Question

Atennate name of Krebs' cycle is (a) TCA gycle (b) otric acid cycle (c) both (a) and (b) (c) none of these.

Short answer

The alternate names of Krebs' cycle are both the TCA cycle and the Citric Acid cycle, so the correct answer is (c) both (a) and (b).

Step-by-step solution

Identify the Correct Terminology

The alternate name of Krebs' cycle must be identified from the options given. Krebs' cycle is a key part of cellular respiration where energy is produced inside the mitochondria.

Eliminate Incorrect Options

Option (d) 'none of these' can be eliminated if we know at least one of the other names is correct.

Recognize Common Nicknames for Krebs' Cycle

Krebs' cycle is commonly known by two other names, the Tricarboxylic Acid (TCA) cycle and the Citric Acid cycle.

Choose the Correct Answer

Since both TCA cycle and Citric Acid cycle are correct, the answer is option (c) 'both (a) and (b)'.

Key concepts

Cellular Respiration

Cellular respiration is a fundamental biological process where cells convert nutrients, particularly glucose, into energy and waste products. This process is crucial for the survival of most cells as it provides the adenosine triphosphate (ATP) needed for numerous cellular functions. Cellular respiration occurs in three main stages: glycolysis, the Krebs' cycle, and the electron transport chain. During glycolysis, glucose is broken down into pyruvate in the cytoplasm, generating a small amount of energy. The pyruvate then enters the mitochondria, signaling the start of the Krebs' cycle.

The Krebs' cycle, also known as the Tricarboxylic Acid (TCA) cycle or Citric Acid cycle, is the second stage of cellular respiration. It is a series of chemical reactions used by all aerobic organisms to generate energy through the oxidation of acetate—derived from carbohydrates, fatty acids, and amino acids—into carbon dioxide. Furthermore, the cycle also produces the reduced forms of cofactors, NADH and FADH₂, which are later used in the electron transport chain to produce a significant amount of energy.

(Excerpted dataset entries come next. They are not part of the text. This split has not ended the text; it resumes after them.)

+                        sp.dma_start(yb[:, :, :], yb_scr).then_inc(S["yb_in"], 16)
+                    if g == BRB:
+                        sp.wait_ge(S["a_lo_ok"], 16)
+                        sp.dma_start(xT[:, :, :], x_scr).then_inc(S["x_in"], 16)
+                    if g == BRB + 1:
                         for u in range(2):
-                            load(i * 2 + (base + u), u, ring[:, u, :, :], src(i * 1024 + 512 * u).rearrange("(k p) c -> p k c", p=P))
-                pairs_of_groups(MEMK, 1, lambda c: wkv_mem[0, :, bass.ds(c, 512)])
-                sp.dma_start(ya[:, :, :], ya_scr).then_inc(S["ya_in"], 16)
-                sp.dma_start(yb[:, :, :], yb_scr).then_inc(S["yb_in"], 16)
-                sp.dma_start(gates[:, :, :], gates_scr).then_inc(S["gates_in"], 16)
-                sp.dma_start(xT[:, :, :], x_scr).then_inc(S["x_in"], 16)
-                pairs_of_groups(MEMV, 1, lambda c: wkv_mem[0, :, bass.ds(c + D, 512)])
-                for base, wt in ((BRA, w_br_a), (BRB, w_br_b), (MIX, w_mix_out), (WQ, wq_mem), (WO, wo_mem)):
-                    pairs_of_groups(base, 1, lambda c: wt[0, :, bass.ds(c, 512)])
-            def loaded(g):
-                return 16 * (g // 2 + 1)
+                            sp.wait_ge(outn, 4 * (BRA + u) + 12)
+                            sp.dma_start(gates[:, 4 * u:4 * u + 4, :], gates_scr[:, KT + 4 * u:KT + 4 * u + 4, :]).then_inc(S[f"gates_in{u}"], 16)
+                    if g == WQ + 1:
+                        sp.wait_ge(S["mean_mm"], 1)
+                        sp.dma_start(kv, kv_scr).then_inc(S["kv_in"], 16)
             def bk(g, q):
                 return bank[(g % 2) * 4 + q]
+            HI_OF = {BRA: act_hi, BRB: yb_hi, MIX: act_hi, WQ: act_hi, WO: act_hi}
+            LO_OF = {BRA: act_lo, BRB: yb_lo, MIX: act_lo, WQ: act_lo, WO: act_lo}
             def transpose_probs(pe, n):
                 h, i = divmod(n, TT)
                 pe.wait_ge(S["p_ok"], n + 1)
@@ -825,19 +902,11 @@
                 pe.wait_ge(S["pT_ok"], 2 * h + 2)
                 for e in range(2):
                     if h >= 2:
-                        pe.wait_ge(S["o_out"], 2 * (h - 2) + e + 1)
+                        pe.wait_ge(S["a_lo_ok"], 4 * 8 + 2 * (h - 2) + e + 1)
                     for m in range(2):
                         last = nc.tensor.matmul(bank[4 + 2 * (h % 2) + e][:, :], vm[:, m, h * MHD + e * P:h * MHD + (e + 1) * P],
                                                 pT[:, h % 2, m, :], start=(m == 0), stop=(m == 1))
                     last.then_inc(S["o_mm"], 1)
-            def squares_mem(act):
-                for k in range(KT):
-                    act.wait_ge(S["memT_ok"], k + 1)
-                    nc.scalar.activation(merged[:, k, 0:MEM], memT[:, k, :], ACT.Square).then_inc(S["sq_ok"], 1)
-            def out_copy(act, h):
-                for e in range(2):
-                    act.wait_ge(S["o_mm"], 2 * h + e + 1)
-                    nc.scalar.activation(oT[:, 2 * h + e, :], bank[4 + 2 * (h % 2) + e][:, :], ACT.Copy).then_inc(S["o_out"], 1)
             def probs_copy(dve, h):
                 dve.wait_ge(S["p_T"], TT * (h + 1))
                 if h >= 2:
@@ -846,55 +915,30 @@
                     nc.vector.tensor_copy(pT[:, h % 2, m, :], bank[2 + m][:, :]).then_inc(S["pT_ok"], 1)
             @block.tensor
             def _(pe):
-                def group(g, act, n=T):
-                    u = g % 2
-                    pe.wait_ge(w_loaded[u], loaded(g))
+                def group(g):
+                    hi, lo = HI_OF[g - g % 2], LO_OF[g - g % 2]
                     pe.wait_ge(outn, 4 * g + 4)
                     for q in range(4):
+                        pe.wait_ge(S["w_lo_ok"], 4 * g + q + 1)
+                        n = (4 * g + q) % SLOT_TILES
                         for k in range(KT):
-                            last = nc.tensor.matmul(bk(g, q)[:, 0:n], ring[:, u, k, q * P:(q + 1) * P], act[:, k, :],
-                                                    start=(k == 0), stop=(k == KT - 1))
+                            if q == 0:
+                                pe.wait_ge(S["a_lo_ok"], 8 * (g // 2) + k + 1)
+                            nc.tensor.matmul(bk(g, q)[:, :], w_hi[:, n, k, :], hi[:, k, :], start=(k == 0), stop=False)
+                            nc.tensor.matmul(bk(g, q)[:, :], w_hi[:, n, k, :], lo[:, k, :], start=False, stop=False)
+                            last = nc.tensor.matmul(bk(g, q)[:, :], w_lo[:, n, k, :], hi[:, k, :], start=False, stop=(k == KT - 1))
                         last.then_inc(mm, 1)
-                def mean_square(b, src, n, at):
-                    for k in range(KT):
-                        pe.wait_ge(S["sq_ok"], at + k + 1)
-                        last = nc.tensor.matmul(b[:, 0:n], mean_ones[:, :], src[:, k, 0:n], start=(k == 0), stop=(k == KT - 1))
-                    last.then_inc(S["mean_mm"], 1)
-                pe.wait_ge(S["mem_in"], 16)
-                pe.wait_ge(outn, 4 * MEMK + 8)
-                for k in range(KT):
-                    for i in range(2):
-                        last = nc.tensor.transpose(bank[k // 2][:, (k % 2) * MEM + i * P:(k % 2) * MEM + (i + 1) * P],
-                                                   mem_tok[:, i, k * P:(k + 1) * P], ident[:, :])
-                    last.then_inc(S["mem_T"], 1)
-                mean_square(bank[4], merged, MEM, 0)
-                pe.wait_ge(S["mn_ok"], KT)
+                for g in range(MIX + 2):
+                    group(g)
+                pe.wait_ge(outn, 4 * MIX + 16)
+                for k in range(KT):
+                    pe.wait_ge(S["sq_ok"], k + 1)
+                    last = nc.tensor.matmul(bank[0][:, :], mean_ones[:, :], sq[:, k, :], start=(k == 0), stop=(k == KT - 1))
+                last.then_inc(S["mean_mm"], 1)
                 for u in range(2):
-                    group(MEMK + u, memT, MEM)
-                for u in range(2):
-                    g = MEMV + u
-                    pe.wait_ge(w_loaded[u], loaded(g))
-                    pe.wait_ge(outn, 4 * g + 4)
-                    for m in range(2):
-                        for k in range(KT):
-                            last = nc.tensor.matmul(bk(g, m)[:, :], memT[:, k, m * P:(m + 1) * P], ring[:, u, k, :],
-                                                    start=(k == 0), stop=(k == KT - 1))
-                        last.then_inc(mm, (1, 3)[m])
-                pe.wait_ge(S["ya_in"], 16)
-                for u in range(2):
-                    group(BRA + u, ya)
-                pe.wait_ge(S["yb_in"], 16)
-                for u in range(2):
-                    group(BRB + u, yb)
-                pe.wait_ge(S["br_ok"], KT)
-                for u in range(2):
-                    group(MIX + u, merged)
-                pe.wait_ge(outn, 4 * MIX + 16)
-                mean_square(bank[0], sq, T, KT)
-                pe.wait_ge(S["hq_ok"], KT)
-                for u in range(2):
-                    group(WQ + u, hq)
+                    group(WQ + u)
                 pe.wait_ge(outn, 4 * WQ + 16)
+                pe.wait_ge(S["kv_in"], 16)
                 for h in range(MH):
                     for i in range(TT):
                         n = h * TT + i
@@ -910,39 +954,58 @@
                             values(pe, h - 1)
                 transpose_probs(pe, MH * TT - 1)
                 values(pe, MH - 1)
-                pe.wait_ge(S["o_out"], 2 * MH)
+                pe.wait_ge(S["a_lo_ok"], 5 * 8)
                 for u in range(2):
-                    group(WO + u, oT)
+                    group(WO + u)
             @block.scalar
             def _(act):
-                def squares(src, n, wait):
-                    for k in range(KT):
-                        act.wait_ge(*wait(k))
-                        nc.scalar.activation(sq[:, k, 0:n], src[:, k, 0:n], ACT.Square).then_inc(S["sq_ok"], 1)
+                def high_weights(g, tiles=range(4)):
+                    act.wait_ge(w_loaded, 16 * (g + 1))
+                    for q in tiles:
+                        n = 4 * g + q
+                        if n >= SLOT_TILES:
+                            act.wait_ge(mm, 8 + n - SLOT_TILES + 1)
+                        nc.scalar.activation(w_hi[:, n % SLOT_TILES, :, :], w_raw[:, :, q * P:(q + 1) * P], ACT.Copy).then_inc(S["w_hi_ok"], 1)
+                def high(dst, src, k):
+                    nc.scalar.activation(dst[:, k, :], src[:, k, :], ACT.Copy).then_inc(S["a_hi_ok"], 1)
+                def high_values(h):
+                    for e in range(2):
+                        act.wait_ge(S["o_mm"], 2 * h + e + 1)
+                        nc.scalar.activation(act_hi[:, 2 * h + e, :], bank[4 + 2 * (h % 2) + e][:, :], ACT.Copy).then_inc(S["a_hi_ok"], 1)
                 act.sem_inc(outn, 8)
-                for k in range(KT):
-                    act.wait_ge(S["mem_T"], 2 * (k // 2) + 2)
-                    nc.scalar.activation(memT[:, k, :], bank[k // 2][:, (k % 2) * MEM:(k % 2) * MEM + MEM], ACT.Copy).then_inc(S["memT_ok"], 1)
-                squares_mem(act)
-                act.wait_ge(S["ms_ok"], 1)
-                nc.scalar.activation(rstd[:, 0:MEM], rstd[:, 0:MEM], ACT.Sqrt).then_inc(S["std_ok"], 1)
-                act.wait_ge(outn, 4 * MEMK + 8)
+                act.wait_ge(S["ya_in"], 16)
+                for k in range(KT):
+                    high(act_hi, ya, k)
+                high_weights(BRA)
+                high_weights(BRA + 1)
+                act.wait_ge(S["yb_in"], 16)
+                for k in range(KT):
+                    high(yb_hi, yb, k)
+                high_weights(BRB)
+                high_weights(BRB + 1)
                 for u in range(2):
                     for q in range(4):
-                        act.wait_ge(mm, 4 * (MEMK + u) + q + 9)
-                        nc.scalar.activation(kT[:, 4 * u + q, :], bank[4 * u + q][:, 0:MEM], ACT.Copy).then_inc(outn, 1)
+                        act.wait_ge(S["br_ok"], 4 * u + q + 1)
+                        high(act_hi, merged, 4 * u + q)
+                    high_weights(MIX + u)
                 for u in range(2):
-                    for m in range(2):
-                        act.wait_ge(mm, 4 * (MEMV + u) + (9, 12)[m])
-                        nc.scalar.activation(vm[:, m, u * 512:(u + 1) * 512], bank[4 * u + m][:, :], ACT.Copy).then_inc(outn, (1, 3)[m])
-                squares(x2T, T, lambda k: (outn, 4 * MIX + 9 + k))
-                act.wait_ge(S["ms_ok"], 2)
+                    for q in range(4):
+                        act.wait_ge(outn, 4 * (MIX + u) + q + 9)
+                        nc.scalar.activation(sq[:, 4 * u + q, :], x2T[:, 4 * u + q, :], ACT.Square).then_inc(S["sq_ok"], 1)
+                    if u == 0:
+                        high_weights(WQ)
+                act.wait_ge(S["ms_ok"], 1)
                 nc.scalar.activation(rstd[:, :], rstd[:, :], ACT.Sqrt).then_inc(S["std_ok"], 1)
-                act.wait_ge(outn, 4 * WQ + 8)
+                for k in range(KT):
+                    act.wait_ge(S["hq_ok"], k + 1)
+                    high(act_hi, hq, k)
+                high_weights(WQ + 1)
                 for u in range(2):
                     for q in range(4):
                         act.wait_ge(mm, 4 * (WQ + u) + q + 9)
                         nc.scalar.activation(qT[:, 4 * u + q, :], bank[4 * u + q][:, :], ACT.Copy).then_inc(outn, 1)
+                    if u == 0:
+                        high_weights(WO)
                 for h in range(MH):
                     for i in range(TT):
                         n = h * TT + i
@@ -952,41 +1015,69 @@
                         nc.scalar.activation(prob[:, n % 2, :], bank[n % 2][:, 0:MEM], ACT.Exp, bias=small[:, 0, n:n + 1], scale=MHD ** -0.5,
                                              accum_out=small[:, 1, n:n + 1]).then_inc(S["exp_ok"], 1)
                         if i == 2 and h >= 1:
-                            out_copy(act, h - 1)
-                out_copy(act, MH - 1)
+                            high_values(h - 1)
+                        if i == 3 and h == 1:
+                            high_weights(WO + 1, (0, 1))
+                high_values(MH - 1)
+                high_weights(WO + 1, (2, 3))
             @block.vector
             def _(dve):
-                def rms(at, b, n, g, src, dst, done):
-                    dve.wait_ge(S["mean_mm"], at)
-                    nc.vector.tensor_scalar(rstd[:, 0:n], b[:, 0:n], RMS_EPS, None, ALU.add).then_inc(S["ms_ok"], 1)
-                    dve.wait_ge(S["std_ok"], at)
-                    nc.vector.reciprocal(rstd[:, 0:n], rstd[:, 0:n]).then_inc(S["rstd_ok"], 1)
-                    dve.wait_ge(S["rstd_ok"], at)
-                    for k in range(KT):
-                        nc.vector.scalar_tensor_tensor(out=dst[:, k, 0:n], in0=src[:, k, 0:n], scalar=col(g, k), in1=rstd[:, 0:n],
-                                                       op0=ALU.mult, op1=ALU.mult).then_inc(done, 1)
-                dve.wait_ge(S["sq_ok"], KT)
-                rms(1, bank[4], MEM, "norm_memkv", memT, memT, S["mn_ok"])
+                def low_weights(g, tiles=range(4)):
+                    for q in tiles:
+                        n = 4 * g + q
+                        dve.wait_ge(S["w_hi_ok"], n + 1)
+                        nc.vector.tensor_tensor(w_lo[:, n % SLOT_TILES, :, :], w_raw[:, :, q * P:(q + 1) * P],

Tricarboxylic Acid (TCA) Cycle

The Tricarboxylic Acid (TCA) cycle, also known as the Krebs' cycle or Citric Acid cycle, is a pivotal metabolic pathway taking place in the matrix of mitochondria. It's not just a circle of reactions generating energy; the TCA cycle also plays a role in the synthesis of precursors for many biomolecules such as amino acids. Moreover, it plays a part in regulating the metabolic functions based on cellular needs.

The Steps of the TCA Cycle:

• Oxidation of acetyl-CoA produces CO₂ and transfers electrons to NAD+, forming NADH.
• Regeneration of the four-carbon molecule oxaloacetate, allowing the cycle to repeat.
• Production of GTP or ATP through substrate-level phosphorylation.
• Reduction of FAD to FADH₂.

These reactions release waste carbon dioxide and capture high-energy electrons in a form usable by the cell to produce ATP.

Citric Acid Cycle

The Citric Acid cycle is another label for the Krebs' cycle or TCA cycle and is named after the first product generated in the cycle, citrate (or citric acid). It begins when the two-carbon acetyl group from acetyl-CoA combines with a four-carbon oxaloacetate molecule to form citrate. This six-carbon molecule undergoes a series of transformations, releasing two molecules of carbon dioxide and regenerating oxaloacetate.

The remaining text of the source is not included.